Amnesty International insists the spyware is being used since December to compromise telephones of journalists of well known media outlets in four continents. Forensic tests conducted as part of this project showed clear signs of targeting by Pegasus spyware in hundreds of phones, of which 300 are Indian. The leaked database was accessed by Forbidden Stories and Amnesty International as part of a collaborative investigation called the ‘Pegasus Project’. A majority of the numbers identified in the list were geographically concentrated in 10 country clusters: India, Azerbaijan, Bahrain, Hungary, Kazakhstan, Mexico, Morocco, Rwanda, Saudi Arabia and the United Arab Emirates.

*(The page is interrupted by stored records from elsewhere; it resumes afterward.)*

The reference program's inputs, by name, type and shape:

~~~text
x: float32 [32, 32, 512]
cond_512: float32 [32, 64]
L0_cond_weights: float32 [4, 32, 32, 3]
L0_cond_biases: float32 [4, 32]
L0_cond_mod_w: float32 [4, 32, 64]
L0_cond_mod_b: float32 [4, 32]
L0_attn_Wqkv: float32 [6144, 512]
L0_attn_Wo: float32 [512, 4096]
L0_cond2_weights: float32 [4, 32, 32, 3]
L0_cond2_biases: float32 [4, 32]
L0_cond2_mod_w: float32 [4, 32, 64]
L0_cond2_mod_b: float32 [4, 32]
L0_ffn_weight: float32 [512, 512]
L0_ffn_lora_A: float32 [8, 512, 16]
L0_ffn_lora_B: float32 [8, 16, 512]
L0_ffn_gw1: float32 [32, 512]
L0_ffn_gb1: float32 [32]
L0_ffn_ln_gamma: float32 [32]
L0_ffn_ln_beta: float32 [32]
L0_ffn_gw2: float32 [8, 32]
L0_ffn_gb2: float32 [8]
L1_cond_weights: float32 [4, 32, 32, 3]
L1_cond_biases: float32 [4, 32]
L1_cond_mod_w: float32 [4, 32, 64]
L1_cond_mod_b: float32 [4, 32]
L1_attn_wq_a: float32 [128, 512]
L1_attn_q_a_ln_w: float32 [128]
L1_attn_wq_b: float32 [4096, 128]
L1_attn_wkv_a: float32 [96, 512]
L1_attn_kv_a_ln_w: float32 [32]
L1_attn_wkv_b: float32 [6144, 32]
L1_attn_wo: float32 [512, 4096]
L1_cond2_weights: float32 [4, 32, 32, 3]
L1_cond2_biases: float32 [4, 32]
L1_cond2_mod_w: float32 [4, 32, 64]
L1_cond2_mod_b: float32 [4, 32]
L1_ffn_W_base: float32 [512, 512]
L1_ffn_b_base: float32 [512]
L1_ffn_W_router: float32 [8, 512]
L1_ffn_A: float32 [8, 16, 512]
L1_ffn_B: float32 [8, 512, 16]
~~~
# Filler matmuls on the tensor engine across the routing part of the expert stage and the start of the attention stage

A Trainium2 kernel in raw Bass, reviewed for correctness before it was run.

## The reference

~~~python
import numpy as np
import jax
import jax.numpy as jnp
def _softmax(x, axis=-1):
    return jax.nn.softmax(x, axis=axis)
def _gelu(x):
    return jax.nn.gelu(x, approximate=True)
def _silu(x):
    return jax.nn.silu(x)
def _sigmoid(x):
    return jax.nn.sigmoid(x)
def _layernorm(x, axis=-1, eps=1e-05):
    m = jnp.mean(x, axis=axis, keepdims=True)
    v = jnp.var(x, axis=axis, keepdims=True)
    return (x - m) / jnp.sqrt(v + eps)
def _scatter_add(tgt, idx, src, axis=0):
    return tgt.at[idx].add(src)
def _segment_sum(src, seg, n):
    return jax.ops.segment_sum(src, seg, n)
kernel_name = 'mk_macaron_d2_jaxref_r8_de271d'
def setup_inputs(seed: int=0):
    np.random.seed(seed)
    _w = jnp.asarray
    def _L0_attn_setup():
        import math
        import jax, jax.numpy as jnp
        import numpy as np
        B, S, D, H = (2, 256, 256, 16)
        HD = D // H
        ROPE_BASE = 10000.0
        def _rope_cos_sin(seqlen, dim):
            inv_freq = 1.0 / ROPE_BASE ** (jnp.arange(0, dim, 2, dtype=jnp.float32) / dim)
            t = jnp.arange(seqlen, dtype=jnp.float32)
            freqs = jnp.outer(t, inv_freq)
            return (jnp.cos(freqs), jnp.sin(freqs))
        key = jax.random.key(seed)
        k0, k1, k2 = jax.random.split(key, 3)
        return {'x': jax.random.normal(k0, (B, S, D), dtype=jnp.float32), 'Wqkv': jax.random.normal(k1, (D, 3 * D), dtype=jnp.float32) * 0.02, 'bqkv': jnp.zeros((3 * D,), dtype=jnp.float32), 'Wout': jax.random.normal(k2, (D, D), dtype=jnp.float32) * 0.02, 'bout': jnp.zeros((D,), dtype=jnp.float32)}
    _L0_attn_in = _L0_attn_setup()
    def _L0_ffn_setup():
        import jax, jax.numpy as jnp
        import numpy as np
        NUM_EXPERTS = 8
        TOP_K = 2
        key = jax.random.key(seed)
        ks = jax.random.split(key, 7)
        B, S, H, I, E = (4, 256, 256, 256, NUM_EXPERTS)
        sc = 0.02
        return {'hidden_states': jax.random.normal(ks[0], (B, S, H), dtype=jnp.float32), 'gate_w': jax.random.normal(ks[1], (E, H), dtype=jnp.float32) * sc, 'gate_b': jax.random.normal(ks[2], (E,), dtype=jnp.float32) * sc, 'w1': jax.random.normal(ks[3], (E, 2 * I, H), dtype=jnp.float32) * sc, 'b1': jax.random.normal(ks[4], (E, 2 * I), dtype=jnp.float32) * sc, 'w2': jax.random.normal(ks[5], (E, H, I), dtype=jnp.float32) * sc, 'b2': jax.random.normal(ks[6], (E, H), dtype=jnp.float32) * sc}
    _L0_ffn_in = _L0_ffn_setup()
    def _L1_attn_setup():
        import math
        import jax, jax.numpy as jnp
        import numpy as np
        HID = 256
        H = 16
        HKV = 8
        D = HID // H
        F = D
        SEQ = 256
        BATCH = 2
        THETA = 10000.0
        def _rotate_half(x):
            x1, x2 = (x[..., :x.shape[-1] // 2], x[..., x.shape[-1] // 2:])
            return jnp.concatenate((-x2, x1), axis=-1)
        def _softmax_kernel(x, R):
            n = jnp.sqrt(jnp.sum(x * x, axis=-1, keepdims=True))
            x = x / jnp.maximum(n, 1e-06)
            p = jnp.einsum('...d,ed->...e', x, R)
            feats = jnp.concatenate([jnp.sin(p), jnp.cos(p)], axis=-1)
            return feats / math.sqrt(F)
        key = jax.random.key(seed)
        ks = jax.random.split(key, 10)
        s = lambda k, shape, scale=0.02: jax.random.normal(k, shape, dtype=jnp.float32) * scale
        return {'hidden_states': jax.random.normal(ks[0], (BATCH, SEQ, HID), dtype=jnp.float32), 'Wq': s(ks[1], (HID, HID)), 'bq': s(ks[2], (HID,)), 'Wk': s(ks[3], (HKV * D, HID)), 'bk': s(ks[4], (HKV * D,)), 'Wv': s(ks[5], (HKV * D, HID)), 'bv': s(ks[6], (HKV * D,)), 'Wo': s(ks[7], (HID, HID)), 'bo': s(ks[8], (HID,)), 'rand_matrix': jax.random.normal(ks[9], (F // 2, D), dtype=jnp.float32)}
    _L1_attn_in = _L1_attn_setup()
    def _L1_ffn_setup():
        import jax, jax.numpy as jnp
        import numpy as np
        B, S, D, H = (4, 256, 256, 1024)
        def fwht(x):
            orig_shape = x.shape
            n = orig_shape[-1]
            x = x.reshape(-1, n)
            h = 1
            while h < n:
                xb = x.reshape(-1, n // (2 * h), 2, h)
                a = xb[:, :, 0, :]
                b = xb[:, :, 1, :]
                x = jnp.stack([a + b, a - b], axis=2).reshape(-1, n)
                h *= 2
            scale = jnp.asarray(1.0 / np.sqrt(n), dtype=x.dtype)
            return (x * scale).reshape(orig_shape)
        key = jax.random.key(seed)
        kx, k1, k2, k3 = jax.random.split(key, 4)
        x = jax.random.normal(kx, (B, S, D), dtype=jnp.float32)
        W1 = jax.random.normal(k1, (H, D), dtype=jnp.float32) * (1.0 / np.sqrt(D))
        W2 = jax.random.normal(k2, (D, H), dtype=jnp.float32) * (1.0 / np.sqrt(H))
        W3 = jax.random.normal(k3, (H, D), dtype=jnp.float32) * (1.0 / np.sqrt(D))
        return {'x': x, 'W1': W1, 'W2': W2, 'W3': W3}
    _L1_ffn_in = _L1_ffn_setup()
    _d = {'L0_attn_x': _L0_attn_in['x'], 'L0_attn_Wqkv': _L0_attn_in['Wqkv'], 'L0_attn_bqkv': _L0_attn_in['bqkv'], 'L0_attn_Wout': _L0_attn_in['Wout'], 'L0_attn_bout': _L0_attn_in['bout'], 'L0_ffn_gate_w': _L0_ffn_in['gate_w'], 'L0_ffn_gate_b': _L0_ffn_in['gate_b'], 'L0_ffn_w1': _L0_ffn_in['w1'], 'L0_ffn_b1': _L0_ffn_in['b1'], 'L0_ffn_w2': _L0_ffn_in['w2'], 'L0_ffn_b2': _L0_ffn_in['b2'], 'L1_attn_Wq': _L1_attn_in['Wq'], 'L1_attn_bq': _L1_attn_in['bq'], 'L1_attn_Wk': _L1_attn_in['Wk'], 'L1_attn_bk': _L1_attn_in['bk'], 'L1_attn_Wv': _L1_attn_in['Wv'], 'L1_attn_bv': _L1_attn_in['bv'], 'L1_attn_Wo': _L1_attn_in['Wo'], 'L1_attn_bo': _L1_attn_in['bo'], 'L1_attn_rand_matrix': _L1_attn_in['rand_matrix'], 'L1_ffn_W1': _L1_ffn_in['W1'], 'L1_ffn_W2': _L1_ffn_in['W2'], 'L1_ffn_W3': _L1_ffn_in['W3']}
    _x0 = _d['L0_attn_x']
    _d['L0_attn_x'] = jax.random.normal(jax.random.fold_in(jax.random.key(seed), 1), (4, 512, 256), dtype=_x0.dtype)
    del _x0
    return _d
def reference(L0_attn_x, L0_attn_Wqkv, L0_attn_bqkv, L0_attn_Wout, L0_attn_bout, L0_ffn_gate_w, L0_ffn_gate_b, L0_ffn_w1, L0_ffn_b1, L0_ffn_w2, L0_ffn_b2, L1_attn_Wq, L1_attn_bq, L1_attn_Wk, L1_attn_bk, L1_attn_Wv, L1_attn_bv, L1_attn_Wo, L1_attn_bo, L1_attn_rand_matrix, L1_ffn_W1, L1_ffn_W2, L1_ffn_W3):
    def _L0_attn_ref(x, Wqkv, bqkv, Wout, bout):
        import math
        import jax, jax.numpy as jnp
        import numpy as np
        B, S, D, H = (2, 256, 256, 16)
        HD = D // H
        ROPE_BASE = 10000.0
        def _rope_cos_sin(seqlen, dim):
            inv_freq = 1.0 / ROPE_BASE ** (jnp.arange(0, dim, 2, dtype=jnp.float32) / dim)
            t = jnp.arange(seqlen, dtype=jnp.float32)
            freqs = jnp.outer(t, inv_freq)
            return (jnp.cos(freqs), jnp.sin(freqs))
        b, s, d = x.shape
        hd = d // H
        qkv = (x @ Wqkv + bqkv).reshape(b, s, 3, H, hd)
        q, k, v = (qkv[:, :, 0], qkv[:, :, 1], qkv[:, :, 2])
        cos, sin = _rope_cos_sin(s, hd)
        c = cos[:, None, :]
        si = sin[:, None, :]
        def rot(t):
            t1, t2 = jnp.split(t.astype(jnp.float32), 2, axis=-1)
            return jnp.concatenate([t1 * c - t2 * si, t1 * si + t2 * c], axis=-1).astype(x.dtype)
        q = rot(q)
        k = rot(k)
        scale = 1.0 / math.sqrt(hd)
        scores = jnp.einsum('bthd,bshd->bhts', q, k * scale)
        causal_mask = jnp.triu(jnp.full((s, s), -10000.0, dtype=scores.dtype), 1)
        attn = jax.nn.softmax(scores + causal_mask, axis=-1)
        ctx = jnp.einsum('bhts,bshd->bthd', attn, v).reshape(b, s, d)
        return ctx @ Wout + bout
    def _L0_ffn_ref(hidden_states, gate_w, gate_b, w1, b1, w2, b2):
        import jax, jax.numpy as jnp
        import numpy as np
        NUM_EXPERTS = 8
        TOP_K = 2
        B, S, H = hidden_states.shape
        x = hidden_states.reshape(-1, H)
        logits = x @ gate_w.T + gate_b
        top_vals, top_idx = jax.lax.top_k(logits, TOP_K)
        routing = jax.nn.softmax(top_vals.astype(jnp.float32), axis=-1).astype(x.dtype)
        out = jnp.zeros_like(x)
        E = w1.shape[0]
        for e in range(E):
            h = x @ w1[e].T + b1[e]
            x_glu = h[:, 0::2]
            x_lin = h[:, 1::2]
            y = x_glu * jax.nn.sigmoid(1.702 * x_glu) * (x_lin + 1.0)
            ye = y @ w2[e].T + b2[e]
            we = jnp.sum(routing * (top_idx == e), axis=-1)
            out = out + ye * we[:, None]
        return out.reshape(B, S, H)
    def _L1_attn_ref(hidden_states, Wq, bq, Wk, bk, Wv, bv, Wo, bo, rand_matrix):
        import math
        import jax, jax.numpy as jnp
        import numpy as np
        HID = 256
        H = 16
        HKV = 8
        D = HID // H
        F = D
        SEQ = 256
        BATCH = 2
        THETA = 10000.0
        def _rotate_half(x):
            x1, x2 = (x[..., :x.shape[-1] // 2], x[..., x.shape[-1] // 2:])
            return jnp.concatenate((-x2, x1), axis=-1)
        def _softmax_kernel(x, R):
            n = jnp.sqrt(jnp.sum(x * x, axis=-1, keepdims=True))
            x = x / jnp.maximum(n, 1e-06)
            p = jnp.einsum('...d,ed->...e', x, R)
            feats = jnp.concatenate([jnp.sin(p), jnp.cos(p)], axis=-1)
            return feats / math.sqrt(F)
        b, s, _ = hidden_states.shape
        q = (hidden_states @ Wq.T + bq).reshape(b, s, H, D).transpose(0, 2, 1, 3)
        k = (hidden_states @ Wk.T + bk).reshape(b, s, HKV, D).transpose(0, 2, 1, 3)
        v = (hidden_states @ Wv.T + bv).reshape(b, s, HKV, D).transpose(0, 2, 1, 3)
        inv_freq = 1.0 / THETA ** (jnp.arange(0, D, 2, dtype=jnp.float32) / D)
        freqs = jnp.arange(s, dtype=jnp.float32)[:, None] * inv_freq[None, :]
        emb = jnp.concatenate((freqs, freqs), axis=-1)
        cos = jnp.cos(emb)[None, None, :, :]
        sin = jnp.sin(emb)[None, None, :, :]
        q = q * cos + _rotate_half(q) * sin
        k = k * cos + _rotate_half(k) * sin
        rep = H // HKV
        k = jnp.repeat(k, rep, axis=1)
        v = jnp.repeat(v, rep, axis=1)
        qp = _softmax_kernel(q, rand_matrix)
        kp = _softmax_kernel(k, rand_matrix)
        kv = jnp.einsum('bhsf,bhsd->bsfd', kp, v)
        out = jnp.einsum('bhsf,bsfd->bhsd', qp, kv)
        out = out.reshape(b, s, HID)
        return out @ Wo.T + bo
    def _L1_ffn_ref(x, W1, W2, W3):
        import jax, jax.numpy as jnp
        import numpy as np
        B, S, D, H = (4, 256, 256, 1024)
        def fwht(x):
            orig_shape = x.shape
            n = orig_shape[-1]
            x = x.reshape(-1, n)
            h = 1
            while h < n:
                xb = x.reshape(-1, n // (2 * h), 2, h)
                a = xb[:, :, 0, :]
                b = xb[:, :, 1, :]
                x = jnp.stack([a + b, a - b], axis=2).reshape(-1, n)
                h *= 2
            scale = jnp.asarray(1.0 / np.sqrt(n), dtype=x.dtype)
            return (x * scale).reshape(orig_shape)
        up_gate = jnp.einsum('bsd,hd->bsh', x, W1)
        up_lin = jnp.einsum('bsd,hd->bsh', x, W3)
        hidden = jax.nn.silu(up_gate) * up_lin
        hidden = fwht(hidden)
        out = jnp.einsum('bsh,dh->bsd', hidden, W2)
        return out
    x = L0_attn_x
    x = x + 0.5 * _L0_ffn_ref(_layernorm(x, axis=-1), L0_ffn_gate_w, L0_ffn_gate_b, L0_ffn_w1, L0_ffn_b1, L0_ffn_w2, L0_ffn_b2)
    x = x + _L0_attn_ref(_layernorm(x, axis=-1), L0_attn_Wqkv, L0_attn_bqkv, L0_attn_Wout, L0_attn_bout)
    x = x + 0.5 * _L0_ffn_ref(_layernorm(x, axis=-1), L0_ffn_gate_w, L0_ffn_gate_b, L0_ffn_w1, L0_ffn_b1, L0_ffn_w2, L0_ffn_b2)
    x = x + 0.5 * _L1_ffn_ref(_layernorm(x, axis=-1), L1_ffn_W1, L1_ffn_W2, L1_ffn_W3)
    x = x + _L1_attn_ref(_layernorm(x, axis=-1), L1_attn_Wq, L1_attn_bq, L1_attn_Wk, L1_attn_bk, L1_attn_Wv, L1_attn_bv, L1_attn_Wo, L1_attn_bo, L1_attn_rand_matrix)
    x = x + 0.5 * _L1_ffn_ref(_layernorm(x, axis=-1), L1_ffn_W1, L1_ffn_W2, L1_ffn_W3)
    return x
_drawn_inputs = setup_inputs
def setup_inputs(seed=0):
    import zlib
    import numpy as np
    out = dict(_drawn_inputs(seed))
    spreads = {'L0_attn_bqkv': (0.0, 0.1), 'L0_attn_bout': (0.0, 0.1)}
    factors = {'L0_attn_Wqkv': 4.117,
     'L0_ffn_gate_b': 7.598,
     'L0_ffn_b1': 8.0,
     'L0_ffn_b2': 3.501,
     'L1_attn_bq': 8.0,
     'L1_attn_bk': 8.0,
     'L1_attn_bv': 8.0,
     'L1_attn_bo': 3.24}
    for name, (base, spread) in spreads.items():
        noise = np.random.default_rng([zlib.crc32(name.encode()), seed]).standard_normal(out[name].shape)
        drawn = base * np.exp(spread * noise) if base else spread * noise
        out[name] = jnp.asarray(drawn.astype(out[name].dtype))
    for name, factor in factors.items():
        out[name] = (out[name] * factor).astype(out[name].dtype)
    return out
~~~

India’s Ministry of Electronics and Information Technology has immediately begun damage control, asserting the allegations regarding government surveillance on specific people have no ‘concrete basis’. Ironically, the newly appointed Minister for Electronics and Information Technology Ashwini Vaishnaw who denied misuse of Pegasus in India has had his name come up in the list of Indians being spied on. The government’s defence appears to be on weak grounds since NSO’s declared policy is to pass on its spyware only to governments and their agencies and India is one of its clients. If that is so, it is no big guess who is using Pegasus for snooping on India’s journalists, social activists and politicians. This snooping spyware was supposedly to be used against terror and criminal activities. Unfortunately in India, it is being exclusively used for monitoring those whom the Central government does not trust.